Gangtok is, really, a walking town. The roads curve and rise and wind and dip through the mountains on which the capital has been built. There are a number of taxis which race around breathlessly but vacationers, who seek a more leisurely pace, often stroll up to Enchey Monastery along a long avenue of conifers and prayer-banners. Enchey has bright trapezium windows with a colourful facade and, if you can persuade a monk to open the doors to the verandah, you will be able to see its murals. A young monk agreed to play his flute in front of one of the windows and though he was no Zamfir, his soft refrain wove gently, soothingly, through the soughing of the conifers.


The walk to Enchey helps one to take in lungfuls of clean Himalayan air but, if you really want to test your lung capacity, take the trip to 4,320 meter high Nathu La Pass on the Indo-Chinese border. Those with dicky hearts should not attempt this drive; otherwise, if you begin to feel a little breathless, it's probably all in your mind. As you can see, we were in fine fettle in spite of the cold, the mist, the rain and the reputed scarcity of oxygen. The Army does not allow visitors to carry their cameras up to the Pass because it's a high security area, but you can get a picture against a rock which proclaims its WELCOME TO NATULA, a little below the top.

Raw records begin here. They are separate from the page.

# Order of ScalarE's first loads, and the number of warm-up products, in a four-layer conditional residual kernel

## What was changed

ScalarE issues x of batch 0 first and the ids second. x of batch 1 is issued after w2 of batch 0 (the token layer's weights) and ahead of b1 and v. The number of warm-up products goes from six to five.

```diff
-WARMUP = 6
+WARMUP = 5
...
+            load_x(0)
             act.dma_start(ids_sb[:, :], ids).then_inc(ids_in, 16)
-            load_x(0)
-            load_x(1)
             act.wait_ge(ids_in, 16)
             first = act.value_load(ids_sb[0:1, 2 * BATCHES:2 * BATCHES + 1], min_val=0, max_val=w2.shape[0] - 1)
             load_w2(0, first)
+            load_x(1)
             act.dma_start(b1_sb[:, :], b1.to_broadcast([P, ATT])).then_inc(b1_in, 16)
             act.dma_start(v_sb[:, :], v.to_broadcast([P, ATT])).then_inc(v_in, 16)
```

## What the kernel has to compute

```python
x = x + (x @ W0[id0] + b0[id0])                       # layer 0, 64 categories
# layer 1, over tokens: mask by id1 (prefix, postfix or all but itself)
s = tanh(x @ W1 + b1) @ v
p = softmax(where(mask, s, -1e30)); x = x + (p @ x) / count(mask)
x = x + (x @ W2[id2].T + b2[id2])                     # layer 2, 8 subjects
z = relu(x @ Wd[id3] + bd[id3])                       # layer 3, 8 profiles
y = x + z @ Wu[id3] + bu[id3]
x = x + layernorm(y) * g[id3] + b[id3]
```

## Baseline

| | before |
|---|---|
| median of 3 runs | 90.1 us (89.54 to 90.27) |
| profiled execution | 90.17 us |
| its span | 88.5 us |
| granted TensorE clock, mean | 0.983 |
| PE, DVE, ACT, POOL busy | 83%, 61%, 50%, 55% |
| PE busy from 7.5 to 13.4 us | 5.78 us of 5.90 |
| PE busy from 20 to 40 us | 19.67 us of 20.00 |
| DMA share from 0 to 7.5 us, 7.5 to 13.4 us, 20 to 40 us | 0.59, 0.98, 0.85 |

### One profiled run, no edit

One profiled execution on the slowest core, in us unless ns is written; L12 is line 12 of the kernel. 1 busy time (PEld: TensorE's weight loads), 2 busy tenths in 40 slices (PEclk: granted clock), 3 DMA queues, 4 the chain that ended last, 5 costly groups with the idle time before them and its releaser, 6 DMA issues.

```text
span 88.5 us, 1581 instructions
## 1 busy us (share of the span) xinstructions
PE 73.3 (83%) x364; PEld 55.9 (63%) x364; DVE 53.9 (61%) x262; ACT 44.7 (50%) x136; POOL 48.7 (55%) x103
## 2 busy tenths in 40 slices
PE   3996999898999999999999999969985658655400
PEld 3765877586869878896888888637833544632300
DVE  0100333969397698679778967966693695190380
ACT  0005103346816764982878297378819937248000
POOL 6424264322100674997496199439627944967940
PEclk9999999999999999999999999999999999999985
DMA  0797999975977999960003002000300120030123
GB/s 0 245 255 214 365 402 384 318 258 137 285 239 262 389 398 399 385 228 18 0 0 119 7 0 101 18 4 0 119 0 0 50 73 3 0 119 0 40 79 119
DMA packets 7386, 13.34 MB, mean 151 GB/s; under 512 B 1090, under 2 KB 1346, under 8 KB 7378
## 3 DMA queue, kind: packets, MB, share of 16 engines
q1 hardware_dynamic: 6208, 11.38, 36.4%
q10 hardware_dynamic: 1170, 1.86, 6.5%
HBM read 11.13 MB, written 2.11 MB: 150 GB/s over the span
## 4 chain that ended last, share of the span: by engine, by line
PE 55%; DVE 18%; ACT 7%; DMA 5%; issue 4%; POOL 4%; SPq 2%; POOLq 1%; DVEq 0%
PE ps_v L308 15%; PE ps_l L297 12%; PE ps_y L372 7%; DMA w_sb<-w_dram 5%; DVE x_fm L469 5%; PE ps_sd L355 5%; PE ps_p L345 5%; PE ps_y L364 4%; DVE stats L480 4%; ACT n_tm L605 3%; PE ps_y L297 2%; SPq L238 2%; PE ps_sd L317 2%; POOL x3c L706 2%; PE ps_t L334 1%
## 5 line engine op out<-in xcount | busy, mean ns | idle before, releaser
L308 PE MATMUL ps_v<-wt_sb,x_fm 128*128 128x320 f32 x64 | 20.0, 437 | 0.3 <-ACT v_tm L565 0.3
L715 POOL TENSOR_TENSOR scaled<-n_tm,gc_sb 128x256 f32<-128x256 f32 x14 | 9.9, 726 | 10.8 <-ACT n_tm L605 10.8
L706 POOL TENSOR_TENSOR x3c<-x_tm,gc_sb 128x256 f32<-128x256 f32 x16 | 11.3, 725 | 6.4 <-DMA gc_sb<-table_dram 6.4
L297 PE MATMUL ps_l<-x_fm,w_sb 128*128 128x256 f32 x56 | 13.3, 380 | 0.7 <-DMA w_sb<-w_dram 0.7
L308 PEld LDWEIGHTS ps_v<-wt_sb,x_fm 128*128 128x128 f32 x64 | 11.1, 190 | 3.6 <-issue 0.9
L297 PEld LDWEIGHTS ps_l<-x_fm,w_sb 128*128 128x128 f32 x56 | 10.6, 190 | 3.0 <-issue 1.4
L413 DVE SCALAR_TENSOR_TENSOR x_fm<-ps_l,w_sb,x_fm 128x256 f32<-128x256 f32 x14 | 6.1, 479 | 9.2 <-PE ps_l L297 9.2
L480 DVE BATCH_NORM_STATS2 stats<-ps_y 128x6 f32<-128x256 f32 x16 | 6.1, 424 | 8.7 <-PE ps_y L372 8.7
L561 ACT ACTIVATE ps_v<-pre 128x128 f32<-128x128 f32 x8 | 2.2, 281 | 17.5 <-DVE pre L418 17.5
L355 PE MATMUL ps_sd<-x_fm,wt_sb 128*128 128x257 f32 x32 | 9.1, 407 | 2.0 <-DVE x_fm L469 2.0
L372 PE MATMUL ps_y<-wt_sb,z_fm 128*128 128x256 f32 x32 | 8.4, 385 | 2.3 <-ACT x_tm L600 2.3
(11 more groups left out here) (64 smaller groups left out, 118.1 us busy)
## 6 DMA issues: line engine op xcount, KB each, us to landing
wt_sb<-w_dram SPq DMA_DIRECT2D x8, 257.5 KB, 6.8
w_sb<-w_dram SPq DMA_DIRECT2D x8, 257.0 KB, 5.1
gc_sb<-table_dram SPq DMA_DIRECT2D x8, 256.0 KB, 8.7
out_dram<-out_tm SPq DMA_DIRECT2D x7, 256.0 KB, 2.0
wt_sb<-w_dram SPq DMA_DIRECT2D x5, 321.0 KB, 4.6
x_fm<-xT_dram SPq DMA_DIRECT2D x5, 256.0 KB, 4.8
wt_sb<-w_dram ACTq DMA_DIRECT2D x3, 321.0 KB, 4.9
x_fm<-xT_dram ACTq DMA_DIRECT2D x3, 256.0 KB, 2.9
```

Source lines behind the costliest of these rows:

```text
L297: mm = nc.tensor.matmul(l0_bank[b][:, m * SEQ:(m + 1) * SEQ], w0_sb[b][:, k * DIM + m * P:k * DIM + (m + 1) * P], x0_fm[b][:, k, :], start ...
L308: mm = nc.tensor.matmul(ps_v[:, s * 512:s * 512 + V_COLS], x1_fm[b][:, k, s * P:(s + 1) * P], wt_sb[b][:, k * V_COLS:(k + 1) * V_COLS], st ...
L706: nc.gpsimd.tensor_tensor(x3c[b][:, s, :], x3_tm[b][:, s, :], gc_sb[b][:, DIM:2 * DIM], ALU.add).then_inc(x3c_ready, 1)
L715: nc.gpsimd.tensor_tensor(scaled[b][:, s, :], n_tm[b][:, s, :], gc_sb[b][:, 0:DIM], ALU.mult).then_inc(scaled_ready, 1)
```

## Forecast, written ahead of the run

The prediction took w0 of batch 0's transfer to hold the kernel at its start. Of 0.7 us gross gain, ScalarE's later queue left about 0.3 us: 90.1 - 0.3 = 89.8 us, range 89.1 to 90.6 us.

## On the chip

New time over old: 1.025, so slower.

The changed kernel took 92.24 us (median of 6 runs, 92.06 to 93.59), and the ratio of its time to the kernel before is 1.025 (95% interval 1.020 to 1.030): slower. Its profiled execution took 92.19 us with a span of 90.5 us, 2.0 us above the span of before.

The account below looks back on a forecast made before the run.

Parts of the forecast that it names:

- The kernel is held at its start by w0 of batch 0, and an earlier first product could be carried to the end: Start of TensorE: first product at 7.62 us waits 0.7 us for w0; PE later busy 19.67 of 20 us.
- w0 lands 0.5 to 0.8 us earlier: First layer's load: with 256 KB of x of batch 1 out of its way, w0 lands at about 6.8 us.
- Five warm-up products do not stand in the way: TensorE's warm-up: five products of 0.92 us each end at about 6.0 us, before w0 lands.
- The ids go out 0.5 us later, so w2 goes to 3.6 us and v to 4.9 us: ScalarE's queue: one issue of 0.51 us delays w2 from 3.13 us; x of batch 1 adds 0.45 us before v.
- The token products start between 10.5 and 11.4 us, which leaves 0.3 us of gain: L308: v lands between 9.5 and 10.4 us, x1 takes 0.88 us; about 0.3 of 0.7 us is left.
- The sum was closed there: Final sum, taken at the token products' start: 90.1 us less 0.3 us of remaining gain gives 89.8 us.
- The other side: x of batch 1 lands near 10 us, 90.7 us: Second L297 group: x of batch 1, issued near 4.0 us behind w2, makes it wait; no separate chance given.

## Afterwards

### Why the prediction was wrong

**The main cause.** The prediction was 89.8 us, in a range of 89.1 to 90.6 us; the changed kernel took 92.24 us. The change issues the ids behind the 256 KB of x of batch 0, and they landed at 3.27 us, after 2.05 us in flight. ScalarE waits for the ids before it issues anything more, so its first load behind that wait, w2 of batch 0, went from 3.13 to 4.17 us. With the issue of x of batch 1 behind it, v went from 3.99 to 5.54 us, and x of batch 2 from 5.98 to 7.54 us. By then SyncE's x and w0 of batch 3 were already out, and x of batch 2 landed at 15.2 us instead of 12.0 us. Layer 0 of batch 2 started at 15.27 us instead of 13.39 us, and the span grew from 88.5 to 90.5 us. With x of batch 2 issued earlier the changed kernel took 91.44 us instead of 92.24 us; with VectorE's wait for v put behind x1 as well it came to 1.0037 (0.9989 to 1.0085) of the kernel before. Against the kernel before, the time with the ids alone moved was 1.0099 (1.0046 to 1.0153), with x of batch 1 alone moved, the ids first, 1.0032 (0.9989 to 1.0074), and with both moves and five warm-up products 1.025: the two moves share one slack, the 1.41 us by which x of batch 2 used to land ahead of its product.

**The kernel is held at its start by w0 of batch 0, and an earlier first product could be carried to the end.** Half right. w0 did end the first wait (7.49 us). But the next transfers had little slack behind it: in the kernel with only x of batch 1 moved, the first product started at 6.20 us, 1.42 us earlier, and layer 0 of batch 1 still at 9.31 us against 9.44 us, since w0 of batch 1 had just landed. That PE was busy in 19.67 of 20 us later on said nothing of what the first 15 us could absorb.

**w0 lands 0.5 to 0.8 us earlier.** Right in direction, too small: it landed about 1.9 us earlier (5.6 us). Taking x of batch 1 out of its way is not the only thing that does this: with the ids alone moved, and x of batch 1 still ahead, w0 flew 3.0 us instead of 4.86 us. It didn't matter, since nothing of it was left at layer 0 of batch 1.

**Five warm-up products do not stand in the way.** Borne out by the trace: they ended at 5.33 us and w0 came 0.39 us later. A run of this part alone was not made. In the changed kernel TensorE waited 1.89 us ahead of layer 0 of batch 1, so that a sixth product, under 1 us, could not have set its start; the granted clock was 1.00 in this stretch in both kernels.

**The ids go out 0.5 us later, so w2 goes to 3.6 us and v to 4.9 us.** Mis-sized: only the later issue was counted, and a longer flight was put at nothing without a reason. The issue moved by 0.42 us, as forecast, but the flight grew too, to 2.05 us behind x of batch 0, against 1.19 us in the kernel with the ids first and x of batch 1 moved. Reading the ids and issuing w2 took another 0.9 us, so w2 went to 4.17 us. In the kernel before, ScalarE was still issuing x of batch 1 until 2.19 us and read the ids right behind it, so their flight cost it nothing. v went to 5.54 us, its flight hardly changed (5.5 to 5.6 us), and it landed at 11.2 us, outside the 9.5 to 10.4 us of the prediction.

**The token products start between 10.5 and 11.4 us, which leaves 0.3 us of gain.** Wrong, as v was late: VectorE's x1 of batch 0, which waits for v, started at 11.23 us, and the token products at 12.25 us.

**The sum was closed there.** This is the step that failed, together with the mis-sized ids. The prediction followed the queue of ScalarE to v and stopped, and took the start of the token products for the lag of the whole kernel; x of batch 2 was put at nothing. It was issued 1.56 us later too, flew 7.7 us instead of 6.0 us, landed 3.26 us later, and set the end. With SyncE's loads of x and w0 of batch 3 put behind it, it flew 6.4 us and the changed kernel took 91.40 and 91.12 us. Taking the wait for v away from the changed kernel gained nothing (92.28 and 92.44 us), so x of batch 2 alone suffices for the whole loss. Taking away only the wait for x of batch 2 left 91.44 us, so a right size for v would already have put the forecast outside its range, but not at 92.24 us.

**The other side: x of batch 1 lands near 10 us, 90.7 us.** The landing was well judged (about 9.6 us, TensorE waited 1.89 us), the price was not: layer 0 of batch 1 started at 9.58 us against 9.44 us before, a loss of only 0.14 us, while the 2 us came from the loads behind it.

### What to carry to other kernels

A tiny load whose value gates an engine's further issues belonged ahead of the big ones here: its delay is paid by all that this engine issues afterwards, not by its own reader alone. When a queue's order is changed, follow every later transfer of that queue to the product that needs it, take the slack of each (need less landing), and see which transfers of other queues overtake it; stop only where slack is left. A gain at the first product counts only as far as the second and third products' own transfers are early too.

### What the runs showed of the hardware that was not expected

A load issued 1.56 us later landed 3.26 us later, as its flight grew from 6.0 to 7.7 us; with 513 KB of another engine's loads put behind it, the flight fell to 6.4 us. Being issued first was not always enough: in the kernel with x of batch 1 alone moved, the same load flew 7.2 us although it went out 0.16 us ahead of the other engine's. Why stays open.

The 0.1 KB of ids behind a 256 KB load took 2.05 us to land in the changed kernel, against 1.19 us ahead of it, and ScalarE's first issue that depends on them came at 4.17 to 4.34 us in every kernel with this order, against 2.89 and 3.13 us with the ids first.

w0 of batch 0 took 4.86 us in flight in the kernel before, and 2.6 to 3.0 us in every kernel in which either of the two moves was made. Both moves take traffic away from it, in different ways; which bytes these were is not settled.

There's also the steel-grey changu Lake, 3,753 meters high. There are snack bars and tea-stalls near the lake and you can take a slowly-jouncing yak ride to a cave some distance around the shores of the lake. a yak handler said that a dip in these frigid waters would give us robust good health but we replied that we'd have to be in very, very, good health to risk such a dip in the first place so why should we plunge in? It is a fact, however, that once you make the trip to Nathu La, and stop over at this icy Changu, you feel that you've never been fitter. And you're probably right!


Now, you really must put yourself to a slightly harder test: the 1/2 km. hike up a steep little path to the monastery complex of Tashiding, Even we, who live at a height of 2,000 meters in the Himalayas, found ourselves puffing and panting with our camera bags slung over our shoulders. The path, which is often little more than a goat-treck, leads past a small homestead with cardamom fields, cows and a few chickens; offers interesting views of distant hills seen through breaks in the dense, damp, forest; and emerges on the fairly flat top of the mountain.


Your legs will probably ache, and your lungs pump like bellows, but, once you arrives, the complex is so enchanting that all the effort will seem worthwhile. And there is that additional adrenalin-high of knowing that you have done it and can pause and look around.


Across the greensward and down avenues of fluttering prayer banners, are a number of monasteries, an exquisite little chapel, and a most impressive group of stupas in a stone-walled enclosure. There are old, crumbling, stupas and stupas with divine and semi-divine beings painted around their base; some stupas have gold turrets and some have images of Buddhas in jewel-bright alcoves.


The most impressive stupa is covered in gold or, possibly, gold-leaf: real gold beaten tissue thin. This, according to a local, shaven-headed, monk is the stupa of the last Chogyal of Sikkim.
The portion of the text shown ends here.